Un argument également employé par le candidat de Debout La France, Nicolas Dupont-Aignan qui, lors de la même réunion du 28 mars, avait déclaré qu'«à partir du moment où il y a eu un référendum et que les habitants approuvent, il faut arrêter de faire une fixation sur la Crimée qui, de plus, est historiquement russe».

Cependant, pour lui, la Russie «ne doit pas se sentir autorisée à aller plus loin. «Il y a eu le précédent du Kosovo, puis la Crimée, à présent il faut mettre un terme aux modifications des frontières sur le continent», a estimé le candidat.

Pour Marine Le Pen, le rattachement de la Crimée à la Russie est «légal», point

Pour la candidate frontiste, la question du rattachement de la Crimée à la Russie ne se pose pas.
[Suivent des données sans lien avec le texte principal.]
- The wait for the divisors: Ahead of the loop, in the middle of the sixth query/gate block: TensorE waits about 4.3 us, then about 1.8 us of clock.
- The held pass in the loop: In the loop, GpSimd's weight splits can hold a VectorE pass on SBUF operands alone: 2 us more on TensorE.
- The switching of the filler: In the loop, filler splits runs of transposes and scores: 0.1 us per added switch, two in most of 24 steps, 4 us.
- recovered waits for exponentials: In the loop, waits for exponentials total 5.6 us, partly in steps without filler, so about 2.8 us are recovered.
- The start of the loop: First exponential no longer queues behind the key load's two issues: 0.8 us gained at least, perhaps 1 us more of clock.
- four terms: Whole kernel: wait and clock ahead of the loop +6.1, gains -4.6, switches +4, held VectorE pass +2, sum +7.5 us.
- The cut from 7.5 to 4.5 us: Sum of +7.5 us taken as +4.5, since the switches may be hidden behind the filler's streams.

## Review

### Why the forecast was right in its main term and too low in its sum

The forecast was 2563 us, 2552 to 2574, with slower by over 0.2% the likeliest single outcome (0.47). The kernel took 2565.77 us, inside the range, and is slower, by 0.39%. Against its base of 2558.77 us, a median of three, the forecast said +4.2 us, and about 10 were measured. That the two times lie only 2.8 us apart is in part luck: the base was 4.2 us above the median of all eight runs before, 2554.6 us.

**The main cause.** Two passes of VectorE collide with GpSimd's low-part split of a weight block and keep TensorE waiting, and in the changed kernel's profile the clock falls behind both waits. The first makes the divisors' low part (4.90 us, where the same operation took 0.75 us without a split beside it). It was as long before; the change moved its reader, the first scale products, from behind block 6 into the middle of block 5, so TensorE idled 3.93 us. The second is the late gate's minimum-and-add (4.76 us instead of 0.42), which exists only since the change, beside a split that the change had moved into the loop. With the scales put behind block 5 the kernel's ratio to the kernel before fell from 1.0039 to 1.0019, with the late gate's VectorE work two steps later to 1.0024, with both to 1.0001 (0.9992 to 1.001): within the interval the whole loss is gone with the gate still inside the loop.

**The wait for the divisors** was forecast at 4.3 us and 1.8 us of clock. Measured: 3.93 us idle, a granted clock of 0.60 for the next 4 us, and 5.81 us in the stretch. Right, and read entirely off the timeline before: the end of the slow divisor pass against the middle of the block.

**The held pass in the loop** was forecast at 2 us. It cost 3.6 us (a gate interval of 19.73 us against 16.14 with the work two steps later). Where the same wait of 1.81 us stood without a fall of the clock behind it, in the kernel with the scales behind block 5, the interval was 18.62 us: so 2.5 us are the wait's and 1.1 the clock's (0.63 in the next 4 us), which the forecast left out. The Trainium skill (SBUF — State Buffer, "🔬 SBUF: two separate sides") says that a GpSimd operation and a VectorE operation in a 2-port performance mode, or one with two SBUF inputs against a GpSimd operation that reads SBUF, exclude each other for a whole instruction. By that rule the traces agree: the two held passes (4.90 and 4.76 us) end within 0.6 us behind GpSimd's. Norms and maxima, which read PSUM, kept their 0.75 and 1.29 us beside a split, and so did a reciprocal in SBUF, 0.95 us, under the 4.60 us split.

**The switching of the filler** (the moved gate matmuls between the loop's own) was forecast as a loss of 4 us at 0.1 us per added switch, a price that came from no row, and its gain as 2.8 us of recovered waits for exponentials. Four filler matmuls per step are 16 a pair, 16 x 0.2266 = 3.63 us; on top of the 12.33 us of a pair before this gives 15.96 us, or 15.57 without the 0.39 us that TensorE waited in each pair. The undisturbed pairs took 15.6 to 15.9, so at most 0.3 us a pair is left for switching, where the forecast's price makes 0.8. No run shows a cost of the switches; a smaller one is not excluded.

Le 3 janvier, sur le plateau de Jean-Jacques Bourdin, elle avait jugé que «les habitants de la Crimée souhaitaient rejoindre la Russie». «Je ne crois absolument pas qu'il y ait eu une annexion illégale», a-t-elle déclaré, «il y a eu un référendum, je ne vois pas ce qui justifie de [le] remettre en cause».

Des propos ayant provoqué la fureur de Kiev, qui a fini par déclarer la présidente du FN persona non grata sur le territoire ukrainien. «De telles affirmations [...] en violation avec la législation ukrainienne, auront nécessairement des conséquences [...] comme c'est le cas pour certains politiciens français», avait déclaré dans un premier temps le président ukrainien Petro Porochenko, en référence notamment à Marine Le Pen, avant que la sanction ne soit définitivement adoptée. 

Pour Benoît Hamon, Moscou «entretient une guerre en Ukraine»

Hors de question pour le candidat socialiste de reconnaître le rattachement de la péninsule à la Fédération russe. Pour Benoît Hamon, celui-ci n'est pas «acceptable», et Moscou se rend ni plus ni moins coupable «d'entretenir une guerre en Ukraine», avait-il déclaré lors du débat présidentiel du 20 mars sur TF1. 

«Je considère aujourd'hui qu'il y a des accords qui sont mis en oeuvre, qui doivent respecter la légalité internationale [et il] n'est pas acceptable de la part de Poutine qu'il annexe un territoire d'un autre Etat souverain», avait ajouté le candidat socialiste, au sujet de la péninsule.

Sans avoir de position tranchée, Jean-Luc Mélenchon souhaite une conférence de sécurité de l'Atlantique à l'Oural

«En Europe, la première chose à faire, c'est une conférence de sécurité de l'Atlantique à l'Oural, parce que toutes les tensions viennent du fait que, quand l'empire soviétique s'est écroulé, personne n'a négocié les frontières avec qui que ce soit», a exposé le candidat de la France insoumise sur le plateau de TF1 le 20 mars.

Devant l'insistance de Benoît Hamon qui demandait à Jean-Luc Mélenchon plus de précisions sur cette sortie, l'ex-leader du Front de gauche a semblé souhaiter garder une certaine neutralité : «La frontière entre la Russie et l'Ukraine est-elle à la fin de la Crimée ou avant ? Qu'est-ce qu'on applique ? La décision du bureau politique de Nikita Khrouchtchev ou bien est-ce qu'on accepte ce qu'a décidé Poutine ?».

«Je ne sais pas ce qu'il faut accepter. Pour ma part, je vois bien les liens entre la Crimée et la Russie, mais on doit en parler», a poursuivi Jean-Luc Mélenchon, avant d'ajouter : «Ça ne sert à rien de se montrer armés jusqu'aux dents en face des Russes».